# Proof that the sequence $\left\{\frac{5n^2-6}{2n^3-7n}\right\}$ converges to $0$

We're asked to prove that the sequence $$\left\{\frac{5n^2-6}{2n^3-7n}\right\}$$ converges to $$0$$.

Attempt:

We need to show that $$\left|\frac{5n^2-6}{2n^3-7n}-0\right|<\epsilon\rightarrow\left|\frac{5n^2-6}{2n^3-7n}\right|<\epsilon$$ such that we need to find an upper bound for the numerator and a lower bound for the denominator. Thus $$\forall n>2$$ we have $$5n^2-6<2n^3\\ 2n^3-7n>\frac{1}{4}n^2\\ \frac{2n^3}{\frac{1}{4}n^2}=8n<\epsilon$$

I feel like am lost half-way through my own proof, isn't there a way to suppose that this limit is less than another limit converging into $$0$$ thus implying it also must converge to $$0$$?
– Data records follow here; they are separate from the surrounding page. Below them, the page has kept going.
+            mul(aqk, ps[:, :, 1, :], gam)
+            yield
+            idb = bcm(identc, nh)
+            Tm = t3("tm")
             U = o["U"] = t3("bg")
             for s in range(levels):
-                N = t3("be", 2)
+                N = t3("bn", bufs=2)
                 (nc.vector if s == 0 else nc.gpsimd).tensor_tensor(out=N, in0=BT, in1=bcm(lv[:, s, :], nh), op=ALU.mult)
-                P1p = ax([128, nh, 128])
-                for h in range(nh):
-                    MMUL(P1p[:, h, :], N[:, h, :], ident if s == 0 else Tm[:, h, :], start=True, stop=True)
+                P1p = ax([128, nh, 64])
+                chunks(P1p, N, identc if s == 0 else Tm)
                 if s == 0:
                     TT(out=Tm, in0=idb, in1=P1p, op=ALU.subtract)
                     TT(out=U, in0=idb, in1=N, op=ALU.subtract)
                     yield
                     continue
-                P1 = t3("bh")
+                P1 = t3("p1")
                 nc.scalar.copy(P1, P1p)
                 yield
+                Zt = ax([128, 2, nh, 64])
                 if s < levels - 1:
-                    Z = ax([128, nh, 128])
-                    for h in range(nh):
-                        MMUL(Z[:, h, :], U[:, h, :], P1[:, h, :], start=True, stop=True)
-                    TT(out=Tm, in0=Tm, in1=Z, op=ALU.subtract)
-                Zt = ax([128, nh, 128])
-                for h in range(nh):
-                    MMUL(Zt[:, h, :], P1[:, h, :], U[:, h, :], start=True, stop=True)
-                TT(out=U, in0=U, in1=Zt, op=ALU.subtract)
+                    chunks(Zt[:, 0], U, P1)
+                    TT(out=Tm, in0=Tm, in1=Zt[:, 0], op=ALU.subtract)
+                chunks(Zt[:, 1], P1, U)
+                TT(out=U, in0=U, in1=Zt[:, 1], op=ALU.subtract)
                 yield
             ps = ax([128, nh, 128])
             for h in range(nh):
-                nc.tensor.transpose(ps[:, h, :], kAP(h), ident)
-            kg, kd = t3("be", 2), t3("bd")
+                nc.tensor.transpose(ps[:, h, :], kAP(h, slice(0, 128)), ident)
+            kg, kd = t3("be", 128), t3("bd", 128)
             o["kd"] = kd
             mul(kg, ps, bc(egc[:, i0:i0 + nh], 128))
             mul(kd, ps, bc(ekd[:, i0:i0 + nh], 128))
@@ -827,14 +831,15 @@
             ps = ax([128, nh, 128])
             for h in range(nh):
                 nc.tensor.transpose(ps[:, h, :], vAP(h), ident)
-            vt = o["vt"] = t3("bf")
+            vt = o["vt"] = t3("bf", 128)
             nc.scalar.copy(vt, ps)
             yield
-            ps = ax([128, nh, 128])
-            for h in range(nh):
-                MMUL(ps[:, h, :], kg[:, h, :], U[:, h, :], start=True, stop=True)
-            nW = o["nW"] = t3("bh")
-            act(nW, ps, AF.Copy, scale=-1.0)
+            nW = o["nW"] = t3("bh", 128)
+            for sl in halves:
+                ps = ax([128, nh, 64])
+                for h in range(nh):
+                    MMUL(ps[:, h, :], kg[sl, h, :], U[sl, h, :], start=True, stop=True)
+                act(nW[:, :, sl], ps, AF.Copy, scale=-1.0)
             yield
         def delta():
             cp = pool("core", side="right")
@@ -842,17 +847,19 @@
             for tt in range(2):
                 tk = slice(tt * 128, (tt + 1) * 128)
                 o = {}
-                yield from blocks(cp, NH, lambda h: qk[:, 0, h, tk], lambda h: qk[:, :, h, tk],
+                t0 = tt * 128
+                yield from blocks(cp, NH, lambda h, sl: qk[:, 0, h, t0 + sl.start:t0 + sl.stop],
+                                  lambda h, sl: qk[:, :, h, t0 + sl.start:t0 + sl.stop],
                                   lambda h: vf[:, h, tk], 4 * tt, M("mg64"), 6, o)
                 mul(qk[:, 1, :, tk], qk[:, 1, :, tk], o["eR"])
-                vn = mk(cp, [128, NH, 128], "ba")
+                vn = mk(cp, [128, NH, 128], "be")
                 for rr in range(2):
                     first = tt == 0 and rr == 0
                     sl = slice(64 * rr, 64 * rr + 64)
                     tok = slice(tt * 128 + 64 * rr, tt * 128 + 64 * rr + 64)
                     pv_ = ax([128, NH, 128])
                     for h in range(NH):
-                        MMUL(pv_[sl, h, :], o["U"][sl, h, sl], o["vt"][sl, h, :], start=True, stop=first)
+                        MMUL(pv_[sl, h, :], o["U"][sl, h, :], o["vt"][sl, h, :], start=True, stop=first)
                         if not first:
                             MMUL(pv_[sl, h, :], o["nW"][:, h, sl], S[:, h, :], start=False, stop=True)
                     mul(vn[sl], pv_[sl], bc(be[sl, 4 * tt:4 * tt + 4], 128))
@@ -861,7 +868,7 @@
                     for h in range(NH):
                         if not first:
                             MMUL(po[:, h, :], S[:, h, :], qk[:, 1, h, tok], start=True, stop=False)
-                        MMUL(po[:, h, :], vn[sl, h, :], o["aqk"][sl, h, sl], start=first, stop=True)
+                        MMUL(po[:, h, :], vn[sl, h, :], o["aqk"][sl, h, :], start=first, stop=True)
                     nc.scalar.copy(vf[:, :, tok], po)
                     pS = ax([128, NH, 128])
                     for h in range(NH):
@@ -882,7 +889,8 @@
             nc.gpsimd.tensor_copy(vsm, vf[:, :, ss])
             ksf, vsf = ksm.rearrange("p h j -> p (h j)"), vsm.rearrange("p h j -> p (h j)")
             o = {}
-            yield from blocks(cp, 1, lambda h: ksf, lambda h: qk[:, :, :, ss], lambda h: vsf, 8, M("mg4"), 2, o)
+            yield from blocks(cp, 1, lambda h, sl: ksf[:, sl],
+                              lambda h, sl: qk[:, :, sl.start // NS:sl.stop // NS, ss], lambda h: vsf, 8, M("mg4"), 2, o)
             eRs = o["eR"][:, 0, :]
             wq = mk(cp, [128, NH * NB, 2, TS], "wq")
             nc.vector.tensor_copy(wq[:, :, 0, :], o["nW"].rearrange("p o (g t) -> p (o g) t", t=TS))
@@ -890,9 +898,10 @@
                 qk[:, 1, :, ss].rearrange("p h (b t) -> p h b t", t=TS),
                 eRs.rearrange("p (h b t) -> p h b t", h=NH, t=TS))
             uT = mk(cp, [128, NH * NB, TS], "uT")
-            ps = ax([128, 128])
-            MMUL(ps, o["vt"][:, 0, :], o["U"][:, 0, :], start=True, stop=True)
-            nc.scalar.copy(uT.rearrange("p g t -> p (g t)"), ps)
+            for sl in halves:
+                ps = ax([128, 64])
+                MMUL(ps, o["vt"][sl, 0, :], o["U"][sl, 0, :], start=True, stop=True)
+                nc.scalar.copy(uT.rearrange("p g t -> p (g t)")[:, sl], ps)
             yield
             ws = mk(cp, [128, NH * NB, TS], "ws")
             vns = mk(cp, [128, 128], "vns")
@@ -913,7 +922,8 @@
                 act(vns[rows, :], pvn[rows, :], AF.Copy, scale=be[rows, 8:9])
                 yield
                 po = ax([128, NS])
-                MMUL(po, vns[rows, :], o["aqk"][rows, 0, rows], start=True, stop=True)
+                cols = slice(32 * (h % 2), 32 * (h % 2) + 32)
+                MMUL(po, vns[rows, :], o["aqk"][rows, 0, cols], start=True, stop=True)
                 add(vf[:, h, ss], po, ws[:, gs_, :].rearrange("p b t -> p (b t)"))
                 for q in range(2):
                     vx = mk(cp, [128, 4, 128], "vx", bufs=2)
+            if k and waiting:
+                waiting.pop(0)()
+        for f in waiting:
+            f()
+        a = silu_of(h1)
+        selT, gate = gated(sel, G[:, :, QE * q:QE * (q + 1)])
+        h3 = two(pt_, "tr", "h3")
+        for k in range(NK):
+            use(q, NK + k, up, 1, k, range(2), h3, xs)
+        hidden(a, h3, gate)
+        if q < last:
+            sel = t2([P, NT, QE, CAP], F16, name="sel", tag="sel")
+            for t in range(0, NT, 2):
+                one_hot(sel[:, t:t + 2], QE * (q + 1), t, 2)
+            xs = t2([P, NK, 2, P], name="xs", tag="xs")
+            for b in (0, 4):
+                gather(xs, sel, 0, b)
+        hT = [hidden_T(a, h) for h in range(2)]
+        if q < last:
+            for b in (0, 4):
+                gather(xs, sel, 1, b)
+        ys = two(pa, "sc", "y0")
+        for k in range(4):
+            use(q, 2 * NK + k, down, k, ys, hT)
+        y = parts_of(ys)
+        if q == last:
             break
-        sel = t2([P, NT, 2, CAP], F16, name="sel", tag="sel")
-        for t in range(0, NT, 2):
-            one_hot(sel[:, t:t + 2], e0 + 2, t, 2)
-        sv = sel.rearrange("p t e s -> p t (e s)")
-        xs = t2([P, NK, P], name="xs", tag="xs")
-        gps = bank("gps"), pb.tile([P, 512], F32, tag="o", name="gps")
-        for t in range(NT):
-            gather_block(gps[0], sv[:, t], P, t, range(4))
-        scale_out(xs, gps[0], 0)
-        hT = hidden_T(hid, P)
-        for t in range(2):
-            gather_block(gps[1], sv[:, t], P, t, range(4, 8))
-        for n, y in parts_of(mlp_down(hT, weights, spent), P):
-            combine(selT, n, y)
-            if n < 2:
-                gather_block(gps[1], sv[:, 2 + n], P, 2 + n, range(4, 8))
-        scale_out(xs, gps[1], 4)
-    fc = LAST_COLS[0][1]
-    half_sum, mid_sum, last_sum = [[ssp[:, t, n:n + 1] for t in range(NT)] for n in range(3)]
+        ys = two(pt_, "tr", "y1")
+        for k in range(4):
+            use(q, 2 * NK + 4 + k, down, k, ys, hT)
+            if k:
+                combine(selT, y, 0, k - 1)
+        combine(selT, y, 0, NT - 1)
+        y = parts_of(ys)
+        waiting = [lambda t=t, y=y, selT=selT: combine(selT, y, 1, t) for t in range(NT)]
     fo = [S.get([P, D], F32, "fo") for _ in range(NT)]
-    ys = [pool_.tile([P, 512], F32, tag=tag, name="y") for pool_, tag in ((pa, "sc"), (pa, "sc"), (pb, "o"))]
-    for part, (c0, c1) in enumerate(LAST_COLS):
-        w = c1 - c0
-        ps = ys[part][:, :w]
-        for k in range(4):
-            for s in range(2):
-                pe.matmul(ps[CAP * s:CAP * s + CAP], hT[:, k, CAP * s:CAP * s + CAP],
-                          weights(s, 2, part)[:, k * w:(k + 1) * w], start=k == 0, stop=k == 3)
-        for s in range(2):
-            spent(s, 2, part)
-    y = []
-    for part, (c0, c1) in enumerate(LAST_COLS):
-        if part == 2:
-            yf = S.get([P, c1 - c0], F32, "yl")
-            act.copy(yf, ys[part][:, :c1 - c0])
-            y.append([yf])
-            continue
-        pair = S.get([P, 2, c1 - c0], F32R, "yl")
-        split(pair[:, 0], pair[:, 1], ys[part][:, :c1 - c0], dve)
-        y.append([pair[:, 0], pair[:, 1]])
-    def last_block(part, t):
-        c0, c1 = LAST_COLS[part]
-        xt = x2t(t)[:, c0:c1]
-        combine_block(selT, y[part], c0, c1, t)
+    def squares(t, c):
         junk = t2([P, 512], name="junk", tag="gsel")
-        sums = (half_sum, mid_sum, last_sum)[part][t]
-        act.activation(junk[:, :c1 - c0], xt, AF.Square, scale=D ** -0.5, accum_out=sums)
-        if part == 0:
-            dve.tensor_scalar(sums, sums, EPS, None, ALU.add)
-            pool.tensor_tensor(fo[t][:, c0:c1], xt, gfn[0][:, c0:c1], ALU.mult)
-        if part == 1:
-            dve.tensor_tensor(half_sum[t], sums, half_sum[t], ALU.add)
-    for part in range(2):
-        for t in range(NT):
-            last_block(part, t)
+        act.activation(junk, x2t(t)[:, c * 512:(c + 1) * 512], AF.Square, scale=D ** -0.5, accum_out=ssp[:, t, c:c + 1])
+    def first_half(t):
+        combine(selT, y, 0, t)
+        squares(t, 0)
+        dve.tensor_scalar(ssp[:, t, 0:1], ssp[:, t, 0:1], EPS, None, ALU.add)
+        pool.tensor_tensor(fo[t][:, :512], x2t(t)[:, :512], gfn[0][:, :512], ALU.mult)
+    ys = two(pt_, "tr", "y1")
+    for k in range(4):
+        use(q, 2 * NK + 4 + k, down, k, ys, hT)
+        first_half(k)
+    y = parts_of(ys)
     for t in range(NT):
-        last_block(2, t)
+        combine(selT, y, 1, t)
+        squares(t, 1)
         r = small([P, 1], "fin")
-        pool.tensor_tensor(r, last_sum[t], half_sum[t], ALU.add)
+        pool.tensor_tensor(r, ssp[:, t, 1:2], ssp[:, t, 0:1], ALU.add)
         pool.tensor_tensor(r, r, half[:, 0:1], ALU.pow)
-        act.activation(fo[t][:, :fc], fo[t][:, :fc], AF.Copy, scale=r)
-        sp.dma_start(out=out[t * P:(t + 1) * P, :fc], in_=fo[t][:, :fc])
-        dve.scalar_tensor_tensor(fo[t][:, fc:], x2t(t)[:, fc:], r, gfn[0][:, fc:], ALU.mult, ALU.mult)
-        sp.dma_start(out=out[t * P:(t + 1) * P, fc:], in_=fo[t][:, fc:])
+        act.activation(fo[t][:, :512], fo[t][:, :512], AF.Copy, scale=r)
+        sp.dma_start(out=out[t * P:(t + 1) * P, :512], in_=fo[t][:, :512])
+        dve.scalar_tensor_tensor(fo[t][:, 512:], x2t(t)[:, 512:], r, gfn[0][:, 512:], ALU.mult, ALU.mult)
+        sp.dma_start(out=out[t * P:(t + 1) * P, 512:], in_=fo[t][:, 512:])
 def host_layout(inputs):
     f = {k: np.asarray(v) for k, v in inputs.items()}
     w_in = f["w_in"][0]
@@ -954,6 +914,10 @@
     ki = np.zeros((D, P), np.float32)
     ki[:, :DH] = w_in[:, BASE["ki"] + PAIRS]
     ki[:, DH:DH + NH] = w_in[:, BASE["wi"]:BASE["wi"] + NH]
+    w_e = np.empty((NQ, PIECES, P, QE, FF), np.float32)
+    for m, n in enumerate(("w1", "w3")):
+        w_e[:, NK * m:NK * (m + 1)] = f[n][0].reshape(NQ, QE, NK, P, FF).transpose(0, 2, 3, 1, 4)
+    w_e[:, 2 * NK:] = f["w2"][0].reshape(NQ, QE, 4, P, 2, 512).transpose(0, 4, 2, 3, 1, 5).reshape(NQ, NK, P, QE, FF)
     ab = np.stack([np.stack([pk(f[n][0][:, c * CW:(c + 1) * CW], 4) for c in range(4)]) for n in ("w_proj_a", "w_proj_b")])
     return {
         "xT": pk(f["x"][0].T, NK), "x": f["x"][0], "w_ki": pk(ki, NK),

• Lim for $n \to$ what? Oct 22 '18 at 8:54
• $n\rightarrow{}\infty$ Forgot to mention that Oct 22 '18 at 9:14
Hint: Before working with $$\varepsilon$$, find a number $$N\in \mathbf N$$ such that $$\left| \frac{5n^2 -6 }{2n^3 - 7n} \right| \leq \frac{5n^2}{n^3} = \frac{5}{n} \qquad \text{for every} \quad n\geq N.$$
Use $$5n^{2} -6 <5n^{2}$$ and $$2n^{3}-7n > n^{3}$$ if $$n >3$$.